• _INSTRUCTIONS FOR THE TASK_: Going through the data below, copy out each line where the word "under" shows up.

===== RAW DATA

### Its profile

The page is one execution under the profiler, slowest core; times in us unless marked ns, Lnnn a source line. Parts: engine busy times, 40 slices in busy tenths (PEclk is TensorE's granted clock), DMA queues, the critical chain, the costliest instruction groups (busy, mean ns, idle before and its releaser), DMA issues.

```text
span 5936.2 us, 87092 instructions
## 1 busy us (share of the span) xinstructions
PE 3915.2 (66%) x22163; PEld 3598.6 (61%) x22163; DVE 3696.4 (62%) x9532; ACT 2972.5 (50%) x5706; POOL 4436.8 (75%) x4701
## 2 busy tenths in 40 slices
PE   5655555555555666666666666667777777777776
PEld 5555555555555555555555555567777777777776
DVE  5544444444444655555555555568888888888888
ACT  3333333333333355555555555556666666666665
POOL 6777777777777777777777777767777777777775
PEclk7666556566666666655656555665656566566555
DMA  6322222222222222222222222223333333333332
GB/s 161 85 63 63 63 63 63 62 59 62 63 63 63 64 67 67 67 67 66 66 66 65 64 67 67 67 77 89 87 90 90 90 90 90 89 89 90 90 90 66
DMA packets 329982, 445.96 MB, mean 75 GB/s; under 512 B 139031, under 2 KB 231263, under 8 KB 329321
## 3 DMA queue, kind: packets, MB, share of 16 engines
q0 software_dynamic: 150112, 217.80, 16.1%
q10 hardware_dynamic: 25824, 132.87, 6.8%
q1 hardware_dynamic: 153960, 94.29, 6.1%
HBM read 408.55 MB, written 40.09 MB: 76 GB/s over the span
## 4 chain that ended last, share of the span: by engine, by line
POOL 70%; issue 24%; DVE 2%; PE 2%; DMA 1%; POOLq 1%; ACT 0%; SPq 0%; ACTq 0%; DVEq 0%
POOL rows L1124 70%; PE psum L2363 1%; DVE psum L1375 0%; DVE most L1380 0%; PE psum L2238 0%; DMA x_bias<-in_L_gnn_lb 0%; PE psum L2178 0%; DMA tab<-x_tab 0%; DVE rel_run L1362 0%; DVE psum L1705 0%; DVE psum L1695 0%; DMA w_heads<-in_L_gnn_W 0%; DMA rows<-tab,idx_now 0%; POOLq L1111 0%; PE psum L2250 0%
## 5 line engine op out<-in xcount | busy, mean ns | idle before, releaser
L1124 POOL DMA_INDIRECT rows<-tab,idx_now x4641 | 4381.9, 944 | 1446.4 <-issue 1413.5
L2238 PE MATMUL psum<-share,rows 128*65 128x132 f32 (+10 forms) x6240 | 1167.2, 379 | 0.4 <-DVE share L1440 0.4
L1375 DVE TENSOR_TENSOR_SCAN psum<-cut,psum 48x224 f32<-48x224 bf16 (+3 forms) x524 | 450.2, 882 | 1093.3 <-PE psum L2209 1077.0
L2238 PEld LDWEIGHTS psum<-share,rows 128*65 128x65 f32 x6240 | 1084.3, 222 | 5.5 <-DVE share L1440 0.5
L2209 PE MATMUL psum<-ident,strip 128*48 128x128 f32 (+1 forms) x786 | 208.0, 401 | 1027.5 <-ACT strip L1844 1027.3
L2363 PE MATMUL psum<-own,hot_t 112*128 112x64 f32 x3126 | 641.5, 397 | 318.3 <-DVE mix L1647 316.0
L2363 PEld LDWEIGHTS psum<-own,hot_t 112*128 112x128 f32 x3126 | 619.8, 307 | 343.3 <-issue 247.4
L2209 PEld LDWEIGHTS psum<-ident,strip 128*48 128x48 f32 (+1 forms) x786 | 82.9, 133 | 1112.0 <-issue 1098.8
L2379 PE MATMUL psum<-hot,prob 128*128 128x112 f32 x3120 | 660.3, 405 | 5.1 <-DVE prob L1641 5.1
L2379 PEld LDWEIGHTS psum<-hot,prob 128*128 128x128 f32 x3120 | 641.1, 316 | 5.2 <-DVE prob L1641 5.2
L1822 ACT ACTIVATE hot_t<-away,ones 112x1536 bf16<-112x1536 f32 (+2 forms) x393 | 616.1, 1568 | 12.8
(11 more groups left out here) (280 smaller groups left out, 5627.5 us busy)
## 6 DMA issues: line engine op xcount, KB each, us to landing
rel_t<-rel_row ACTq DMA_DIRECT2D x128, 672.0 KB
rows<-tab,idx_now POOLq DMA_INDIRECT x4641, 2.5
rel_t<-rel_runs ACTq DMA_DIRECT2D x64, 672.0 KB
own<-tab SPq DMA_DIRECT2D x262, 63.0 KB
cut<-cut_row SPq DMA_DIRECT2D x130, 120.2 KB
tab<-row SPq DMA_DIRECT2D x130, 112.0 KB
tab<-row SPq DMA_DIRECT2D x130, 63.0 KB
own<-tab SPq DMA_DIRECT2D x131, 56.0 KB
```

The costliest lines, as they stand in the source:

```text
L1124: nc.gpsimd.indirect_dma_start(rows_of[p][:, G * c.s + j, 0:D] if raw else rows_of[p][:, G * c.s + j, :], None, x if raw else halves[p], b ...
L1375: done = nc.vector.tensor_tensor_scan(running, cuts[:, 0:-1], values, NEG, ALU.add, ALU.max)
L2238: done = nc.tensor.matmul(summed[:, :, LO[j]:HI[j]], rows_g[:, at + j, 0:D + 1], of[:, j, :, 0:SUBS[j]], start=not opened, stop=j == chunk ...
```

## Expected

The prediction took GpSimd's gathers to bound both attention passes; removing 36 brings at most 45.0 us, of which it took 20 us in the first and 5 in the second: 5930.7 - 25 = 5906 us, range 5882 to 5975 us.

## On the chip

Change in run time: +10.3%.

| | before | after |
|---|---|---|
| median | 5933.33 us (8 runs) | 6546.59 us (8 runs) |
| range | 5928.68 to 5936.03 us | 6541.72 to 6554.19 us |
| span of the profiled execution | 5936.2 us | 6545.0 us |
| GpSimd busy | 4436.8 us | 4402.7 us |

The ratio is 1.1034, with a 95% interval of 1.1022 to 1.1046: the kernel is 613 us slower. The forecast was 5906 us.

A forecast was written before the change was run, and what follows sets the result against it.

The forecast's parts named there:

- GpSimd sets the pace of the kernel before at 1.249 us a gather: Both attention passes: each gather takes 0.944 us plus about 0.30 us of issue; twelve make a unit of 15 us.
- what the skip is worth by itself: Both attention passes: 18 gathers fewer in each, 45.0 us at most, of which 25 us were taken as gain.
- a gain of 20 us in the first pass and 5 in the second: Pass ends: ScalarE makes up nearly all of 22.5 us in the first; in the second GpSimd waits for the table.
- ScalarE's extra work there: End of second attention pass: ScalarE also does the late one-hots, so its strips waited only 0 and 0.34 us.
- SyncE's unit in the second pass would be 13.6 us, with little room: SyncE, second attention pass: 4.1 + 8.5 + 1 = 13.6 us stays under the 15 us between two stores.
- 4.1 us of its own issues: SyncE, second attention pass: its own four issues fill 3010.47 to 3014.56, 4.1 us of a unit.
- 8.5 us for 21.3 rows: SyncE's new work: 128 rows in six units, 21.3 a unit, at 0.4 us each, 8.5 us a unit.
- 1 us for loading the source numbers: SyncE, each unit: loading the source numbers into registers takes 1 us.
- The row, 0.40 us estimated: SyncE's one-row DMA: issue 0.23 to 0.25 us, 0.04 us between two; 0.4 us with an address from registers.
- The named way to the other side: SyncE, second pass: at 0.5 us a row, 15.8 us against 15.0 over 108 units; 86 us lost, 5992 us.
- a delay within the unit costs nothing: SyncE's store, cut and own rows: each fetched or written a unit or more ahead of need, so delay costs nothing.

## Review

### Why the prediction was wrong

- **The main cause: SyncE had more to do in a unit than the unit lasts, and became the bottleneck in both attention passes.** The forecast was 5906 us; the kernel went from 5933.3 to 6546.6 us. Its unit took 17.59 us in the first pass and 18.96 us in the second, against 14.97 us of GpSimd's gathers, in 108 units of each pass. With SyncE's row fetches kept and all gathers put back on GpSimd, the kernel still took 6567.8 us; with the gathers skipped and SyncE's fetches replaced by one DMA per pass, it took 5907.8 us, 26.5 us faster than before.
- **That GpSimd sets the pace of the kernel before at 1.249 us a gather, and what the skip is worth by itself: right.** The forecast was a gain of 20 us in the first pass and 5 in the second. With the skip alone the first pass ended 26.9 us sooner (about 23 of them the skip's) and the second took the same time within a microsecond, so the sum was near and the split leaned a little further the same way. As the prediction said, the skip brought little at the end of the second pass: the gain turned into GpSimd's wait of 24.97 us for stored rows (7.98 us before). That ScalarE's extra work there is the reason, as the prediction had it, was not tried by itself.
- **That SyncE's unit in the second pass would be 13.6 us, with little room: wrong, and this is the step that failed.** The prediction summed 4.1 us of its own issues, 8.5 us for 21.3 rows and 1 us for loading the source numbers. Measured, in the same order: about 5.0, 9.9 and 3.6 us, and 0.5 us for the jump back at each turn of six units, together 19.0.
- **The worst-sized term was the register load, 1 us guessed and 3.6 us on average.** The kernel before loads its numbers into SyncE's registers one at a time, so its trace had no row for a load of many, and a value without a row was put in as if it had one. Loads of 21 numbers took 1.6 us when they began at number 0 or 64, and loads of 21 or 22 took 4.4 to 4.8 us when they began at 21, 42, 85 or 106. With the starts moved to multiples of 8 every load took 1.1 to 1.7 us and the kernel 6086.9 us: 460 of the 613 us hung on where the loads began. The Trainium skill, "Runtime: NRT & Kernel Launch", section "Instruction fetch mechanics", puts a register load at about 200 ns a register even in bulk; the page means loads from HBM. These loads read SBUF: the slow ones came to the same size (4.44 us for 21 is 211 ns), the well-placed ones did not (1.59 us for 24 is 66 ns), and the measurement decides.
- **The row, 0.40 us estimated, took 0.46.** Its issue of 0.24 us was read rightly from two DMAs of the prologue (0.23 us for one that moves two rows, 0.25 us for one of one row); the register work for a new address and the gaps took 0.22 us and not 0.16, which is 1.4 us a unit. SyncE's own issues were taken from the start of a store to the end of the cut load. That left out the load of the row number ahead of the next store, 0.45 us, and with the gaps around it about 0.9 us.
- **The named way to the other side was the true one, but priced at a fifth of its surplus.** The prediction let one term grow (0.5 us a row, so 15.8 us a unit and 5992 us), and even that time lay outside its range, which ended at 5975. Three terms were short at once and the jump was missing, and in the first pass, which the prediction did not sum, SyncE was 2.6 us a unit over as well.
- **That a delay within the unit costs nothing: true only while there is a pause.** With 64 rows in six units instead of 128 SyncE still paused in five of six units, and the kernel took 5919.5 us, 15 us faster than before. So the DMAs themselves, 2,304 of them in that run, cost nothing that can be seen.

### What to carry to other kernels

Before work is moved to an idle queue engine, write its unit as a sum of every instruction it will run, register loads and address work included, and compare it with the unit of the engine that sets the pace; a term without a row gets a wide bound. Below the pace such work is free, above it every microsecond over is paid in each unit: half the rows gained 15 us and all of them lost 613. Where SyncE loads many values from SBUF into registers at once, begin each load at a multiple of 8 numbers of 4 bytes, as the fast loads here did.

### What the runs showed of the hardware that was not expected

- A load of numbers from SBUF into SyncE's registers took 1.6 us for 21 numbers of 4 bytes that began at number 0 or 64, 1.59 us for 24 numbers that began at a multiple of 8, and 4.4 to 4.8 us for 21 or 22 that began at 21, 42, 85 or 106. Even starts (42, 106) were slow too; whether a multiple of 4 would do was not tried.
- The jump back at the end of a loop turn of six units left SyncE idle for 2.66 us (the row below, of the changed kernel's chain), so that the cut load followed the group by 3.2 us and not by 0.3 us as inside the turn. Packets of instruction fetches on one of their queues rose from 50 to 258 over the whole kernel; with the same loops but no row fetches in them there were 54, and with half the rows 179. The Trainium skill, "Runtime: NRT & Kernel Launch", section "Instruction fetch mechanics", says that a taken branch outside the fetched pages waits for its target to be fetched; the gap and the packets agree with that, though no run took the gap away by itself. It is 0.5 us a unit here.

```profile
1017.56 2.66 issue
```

==========

• _TASK RESULT_:
The page is one execution under the profiler, slowest core; times in us unless marked ns, Lnnn a source line. Parts: engine busy times, 40 slices in busy tenths (PEclk is TensorE's granted clock), DMA queues, the critical chain, the costliest instruction groups (busy, mean ns, idle before and its releaser), DMA issues.
DMA packets 329982, 445.96 MB, mean 75 GB/s; under 512 B 139031, under 2 KB 231263, under 8 KB 329321
- SyncE's unit in the second pass would be 13.6 us, with little room: SyncE, second attention pass: 4.1 + 8.5 + 1 = 13.6 us stays under the 15 us between two stores.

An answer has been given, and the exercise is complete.